When building a serverless first platform it’s very hard to ignore the compelling feature set offered by AWS AppSync and DynamoDB. Each service has their own list of great features, but the magic lies when you combine these two services together. I have often said that the sweet spot when working with AWS is when you start to play AWS lego; use the building blocks provided by AWS to “click” the services together using configuration rather than code.
We are using these two services to help build a fully serverless insurance platform and in this article I’m going to share some lessons we have learnt along the way.
1. Determine if you want to use single or multi table design with DynamoDB
One thing the serverless community can agree on is that Alex DeBrie’s DynamoDB book is a must read if you are starting your journey with DynamoDB. DeBrie lays out the best practices for working with DynamoDB, single table design and modelling your tables. He also gives advice on when it may not be appropriate to use single table design, including when you are working with GraphQL.
This is a decision that you will want to make early on in your project. At this stage it's almost universally accepted that single table design is the right approach for most use cases.
For our project we decided on a mixed approach. Where appropriate, we will use single table design to group closely related items together. Closely related items could be defined as items that are likely to be queried together. Determining your access patterns before working on a feature will help you to better understand the relationship between your entities and the types of queries you are going to use.

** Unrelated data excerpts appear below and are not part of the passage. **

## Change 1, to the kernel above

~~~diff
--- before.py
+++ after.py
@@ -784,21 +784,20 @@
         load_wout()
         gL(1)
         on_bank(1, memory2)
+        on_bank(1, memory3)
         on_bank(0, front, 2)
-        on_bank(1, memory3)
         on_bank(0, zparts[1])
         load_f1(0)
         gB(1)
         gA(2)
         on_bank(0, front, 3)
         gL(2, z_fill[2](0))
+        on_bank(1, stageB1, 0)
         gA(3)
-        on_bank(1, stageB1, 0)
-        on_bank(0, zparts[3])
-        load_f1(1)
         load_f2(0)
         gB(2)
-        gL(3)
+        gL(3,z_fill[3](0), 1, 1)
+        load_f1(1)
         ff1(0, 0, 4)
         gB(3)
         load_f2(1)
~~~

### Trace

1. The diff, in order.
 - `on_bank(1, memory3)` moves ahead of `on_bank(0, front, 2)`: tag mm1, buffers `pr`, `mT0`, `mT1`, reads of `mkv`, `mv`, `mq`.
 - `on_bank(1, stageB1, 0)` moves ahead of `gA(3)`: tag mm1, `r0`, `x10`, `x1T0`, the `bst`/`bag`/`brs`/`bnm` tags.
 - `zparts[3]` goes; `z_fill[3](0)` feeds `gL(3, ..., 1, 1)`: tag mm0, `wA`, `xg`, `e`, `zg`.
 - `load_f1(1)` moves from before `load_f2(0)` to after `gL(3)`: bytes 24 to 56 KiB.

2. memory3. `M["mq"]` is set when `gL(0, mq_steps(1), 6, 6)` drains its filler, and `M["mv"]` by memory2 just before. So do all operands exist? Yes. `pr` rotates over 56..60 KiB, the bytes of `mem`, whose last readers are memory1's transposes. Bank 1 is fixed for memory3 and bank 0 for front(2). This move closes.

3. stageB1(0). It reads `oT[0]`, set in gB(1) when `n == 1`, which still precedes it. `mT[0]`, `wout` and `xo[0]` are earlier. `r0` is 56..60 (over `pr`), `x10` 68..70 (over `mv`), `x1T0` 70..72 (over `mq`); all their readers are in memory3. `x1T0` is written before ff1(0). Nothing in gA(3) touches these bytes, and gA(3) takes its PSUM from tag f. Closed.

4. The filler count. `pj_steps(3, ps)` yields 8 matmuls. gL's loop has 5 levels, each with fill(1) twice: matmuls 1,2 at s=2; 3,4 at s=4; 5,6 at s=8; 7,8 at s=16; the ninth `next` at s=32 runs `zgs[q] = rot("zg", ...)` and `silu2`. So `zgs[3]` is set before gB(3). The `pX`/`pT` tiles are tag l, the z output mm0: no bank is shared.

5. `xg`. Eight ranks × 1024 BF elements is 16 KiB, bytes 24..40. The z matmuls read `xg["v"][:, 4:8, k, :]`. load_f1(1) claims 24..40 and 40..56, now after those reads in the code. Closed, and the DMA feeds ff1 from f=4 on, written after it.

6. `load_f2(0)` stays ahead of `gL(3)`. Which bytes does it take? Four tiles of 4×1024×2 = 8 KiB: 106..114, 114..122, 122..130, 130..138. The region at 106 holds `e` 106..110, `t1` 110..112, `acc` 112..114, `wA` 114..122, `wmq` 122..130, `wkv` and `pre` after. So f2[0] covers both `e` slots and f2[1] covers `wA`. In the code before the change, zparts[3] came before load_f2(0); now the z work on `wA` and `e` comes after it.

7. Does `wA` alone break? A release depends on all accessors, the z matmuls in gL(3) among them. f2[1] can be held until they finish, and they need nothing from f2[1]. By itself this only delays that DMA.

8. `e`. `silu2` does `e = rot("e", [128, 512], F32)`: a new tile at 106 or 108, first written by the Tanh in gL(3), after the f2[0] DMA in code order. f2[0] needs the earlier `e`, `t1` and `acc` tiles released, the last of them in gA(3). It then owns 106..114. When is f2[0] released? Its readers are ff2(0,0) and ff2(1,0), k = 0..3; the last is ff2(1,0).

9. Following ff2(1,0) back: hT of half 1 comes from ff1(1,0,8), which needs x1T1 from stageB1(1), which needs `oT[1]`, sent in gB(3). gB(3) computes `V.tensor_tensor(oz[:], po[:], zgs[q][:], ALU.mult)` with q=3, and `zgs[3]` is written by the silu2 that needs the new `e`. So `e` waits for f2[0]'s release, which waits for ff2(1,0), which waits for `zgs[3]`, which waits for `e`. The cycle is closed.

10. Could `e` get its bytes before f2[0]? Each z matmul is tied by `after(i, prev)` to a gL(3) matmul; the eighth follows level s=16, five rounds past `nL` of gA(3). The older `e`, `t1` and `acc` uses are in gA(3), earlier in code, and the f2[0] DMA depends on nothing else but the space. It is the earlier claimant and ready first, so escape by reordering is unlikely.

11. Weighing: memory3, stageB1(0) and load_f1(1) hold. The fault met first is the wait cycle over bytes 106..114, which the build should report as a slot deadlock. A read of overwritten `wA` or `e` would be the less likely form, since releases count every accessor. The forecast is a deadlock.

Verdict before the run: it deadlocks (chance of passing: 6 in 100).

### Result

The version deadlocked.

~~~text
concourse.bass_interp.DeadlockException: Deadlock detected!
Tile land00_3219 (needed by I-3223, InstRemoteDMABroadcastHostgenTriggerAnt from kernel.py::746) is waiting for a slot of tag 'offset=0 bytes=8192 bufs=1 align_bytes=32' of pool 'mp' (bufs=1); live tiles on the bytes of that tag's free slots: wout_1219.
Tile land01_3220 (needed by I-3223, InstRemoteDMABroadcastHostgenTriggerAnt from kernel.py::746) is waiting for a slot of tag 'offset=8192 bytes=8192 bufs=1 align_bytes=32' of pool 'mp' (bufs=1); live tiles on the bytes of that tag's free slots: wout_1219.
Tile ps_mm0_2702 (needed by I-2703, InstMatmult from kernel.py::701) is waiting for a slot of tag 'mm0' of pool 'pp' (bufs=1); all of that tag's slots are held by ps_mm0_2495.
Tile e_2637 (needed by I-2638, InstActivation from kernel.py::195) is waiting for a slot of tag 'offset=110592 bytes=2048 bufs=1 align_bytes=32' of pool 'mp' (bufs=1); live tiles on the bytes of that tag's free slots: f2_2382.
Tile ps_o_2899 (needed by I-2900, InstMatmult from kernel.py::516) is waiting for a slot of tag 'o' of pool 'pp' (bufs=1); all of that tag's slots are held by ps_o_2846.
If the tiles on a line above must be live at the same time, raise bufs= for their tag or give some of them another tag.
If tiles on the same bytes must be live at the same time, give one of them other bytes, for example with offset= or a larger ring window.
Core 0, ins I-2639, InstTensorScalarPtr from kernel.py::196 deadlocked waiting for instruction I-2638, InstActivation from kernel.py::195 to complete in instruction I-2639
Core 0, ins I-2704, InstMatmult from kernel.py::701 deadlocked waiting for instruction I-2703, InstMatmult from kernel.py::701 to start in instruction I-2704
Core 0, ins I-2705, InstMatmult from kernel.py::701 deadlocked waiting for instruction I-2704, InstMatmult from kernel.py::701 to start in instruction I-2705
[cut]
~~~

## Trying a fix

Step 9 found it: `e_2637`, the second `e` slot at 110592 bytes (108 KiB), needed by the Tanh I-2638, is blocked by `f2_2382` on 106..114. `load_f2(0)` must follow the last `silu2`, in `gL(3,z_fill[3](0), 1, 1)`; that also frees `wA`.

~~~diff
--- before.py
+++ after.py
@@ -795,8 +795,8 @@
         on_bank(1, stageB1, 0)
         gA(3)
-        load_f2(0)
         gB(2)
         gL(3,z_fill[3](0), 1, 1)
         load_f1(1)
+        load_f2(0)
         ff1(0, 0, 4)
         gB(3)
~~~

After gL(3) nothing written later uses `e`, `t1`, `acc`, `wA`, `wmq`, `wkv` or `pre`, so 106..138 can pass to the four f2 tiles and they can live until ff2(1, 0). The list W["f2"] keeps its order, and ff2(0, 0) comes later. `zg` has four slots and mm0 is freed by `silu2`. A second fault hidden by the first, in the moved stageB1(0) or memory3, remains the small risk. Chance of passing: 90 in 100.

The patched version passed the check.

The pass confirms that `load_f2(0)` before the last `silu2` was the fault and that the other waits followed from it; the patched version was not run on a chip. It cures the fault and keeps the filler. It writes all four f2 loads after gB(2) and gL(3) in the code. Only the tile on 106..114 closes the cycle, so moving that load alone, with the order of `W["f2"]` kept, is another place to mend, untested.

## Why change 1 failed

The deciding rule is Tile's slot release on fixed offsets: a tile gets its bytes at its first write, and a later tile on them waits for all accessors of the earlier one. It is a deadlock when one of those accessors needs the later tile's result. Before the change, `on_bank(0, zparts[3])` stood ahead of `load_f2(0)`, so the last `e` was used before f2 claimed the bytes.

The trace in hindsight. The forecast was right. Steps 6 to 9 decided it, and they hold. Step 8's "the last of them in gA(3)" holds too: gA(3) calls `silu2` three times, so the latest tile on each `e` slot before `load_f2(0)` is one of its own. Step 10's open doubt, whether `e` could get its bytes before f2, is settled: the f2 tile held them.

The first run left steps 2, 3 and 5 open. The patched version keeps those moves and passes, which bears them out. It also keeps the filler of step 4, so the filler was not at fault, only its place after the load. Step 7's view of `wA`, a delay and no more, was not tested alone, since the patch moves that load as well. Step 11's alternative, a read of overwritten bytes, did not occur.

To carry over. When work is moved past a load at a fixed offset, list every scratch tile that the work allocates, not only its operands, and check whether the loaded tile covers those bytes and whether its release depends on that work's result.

For loosely related items that sometimes are queried together but also separately, we typically store those entities in separate tables. We rely on AppSync to resolve our entities and aggregate the data into a single response for the client.
We would also use separate tables if the entity stored in a table is versioned. Rather than storing multiple different entities in a table, we would instead store multiple versions of an entity. Keeping the versioned entity in its own table helps to reduce complexity of that table and makes it easier to work with when resolving data from the table.

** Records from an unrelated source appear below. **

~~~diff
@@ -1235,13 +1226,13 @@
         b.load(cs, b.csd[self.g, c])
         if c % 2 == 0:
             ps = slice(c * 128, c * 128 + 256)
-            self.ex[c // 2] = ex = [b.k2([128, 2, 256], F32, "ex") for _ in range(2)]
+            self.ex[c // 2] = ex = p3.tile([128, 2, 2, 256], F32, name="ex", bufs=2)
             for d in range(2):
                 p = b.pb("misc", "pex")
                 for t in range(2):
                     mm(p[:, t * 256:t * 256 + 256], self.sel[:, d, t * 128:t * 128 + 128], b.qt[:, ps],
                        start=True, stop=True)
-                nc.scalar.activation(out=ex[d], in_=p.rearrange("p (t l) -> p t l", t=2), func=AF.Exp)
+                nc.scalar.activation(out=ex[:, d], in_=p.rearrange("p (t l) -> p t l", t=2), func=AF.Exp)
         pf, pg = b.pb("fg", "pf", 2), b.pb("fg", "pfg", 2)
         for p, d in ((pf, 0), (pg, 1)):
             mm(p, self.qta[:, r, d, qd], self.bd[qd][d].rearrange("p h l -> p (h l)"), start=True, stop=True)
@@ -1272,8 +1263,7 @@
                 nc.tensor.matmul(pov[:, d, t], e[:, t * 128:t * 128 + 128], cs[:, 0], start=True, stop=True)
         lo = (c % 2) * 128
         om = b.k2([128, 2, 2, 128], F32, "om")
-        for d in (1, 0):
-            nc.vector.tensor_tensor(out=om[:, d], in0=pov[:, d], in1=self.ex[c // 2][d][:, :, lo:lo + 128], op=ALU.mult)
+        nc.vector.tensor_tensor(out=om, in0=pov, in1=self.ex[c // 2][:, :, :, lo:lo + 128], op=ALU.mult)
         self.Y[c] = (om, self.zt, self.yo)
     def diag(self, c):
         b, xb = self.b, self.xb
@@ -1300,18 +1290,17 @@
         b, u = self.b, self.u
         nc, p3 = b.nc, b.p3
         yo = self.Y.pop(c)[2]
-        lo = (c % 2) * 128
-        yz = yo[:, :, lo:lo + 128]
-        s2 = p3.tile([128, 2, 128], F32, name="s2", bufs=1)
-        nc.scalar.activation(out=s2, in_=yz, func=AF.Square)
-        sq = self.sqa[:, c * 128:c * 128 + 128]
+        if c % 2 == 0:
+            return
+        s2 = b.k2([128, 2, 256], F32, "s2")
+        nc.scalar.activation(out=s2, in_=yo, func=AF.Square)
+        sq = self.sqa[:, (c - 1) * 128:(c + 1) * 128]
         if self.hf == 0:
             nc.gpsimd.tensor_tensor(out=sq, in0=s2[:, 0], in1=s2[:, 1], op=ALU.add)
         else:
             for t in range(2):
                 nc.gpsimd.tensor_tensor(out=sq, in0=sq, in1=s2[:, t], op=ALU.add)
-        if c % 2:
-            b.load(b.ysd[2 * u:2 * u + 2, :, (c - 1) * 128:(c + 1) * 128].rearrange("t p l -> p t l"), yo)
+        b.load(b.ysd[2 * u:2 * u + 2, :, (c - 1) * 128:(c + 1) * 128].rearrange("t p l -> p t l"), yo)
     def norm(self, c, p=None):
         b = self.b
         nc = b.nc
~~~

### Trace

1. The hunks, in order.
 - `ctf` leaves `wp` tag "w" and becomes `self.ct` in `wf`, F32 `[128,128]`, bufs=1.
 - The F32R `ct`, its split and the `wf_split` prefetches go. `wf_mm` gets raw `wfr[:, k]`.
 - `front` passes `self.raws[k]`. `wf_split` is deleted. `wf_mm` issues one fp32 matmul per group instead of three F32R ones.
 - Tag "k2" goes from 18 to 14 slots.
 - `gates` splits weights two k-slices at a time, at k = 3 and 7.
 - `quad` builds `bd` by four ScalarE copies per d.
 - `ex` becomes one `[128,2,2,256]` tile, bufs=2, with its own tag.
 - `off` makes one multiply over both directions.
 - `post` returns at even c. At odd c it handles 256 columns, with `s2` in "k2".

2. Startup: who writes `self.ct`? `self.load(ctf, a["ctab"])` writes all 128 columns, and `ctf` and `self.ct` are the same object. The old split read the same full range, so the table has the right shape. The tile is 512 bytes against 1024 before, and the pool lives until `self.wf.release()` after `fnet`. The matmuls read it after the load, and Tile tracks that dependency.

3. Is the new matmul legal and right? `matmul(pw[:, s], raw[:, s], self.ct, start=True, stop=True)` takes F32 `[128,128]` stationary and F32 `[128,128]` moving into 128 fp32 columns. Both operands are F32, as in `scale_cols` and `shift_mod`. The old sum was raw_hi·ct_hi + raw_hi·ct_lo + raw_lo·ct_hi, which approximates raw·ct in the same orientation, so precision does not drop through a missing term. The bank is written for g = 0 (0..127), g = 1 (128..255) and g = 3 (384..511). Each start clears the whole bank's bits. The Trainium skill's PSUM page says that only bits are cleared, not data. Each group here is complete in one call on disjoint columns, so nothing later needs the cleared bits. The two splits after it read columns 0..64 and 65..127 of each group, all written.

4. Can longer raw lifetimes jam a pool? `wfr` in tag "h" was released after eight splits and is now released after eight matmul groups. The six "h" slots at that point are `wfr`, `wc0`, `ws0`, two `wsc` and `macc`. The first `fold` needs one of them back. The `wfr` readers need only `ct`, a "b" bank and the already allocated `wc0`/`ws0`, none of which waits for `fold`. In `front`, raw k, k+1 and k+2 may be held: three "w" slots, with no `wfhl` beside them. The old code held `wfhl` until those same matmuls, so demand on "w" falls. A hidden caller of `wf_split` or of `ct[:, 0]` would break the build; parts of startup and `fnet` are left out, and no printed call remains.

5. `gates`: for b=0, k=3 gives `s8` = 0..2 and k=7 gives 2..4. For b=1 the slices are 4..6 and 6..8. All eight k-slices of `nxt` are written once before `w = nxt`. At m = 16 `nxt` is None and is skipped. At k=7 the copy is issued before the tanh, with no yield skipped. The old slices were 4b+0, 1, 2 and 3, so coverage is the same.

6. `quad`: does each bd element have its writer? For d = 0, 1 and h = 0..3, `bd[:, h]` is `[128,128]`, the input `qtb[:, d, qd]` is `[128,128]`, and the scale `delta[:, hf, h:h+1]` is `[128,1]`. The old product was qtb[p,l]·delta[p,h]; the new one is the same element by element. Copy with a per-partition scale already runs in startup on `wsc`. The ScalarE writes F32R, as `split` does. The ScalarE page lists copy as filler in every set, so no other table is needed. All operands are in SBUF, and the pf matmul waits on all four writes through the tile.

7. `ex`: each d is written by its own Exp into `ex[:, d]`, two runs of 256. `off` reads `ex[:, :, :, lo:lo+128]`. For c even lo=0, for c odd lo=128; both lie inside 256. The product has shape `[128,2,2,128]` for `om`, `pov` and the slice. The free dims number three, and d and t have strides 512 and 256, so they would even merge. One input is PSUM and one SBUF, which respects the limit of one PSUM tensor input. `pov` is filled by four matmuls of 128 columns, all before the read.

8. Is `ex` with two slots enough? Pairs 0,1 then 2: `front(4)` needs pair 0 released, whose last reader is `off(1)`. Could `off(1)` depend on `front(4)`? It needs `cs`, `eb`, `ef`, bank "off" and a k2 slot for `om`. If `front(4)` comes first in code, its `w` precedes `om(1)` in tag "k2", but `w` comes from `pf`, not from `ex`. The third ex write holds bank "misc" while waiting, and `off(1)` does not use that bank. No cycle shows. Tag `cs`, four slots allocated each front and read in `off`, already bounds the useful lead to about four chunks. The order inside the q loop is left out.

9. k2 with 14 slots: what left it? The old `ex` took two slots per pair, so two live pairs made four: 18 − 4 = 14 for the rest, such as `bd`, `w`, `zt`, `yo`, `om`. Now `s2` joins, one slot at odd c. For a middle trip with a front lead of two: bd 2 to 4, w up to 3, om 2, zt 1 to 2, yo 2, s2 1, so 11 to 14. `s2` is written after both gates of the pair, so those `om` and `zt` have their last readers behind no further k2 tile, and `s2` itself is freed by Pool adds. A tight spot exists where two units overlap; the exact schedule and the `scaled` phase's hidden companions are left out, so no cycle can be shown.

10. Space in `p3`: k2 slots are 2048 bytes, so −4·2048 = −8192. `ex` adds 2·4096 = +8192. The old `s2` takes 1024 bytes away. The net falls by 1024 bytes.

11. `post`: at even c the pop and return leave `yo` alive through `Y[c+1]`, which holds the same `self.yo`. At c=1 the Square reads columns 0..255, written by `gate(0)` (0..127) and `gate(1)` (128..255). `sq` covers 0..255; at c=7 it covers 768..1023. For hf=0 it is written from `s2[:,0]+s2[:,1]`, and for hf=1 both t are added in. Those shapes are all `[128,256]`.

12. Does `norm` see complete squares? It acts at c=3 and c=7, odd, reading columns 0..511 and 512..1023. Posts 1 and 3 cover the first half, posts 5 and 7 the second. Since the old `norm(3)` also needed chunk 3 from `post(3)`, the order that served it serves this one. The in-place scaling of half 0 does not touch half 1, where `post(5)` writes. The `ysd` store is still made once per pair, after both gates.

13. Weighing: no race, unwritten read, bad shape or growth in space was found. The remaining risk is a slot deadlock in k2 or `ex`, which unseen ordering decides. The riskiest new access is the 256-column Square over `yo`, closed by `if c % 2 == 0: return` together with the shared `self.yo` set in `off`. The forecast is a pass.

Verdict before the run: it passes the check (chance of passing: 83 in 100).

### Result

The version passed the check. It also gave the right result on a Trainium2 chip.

2. Model your tables following single table design best practices
This point applies regardless if you are using a single or multiple tables!
Part of single table design is decoupling your partition key and sort key from the actual record you are trying to store.
Let's take a record that has an ID, it would be tempting to make this field your partition key and perhaps Date Created as your sort key.
This approach makes your table a lot less flexible for the future. Perhaps you will realise that storing multiple entities in this table is a good idea, by having a partition key named ID it makes it harder to put something else in that field, for example a username.
Instead store the entity type and identifier in a field called partitionKey and sortKey. This is commonplace in single table design, but is still a good practice to follow when using multiple tables.
Some developers prefer to use PK and SK as the names for these fields. At Instil, we tend to avoid acronyms where possible and prefer to use clear and unambiguous naming conventions. Therefore we name these fields “partitionKey” and “sortKey”. At scale this might be something to consider when you want to shorten your attribute names to save on storage but that isn’t an issue for our particular project.
One side point is to always include a sort key field even if you don’t need it right away. You can't add a sort key after a table has been created!
3. Use AppSync DynamoDB resolvers
A game changing moment for our platform was when we switched from using Lambda resolvers to DynamoDB resolvers. The ability to connect your API directly to your database delivers performance that a Lambda cannot match. It also enables developers to quickly add new features to your API whilst adding very little "code".
Multi-table design makes this approach much simpler, it removes the need for complex VTL resolver templates that transform data returned from a table following single table design. AppSync will effortlessly query your tables in parallel and aggregate the responses into the format that matches your GraphQL schema.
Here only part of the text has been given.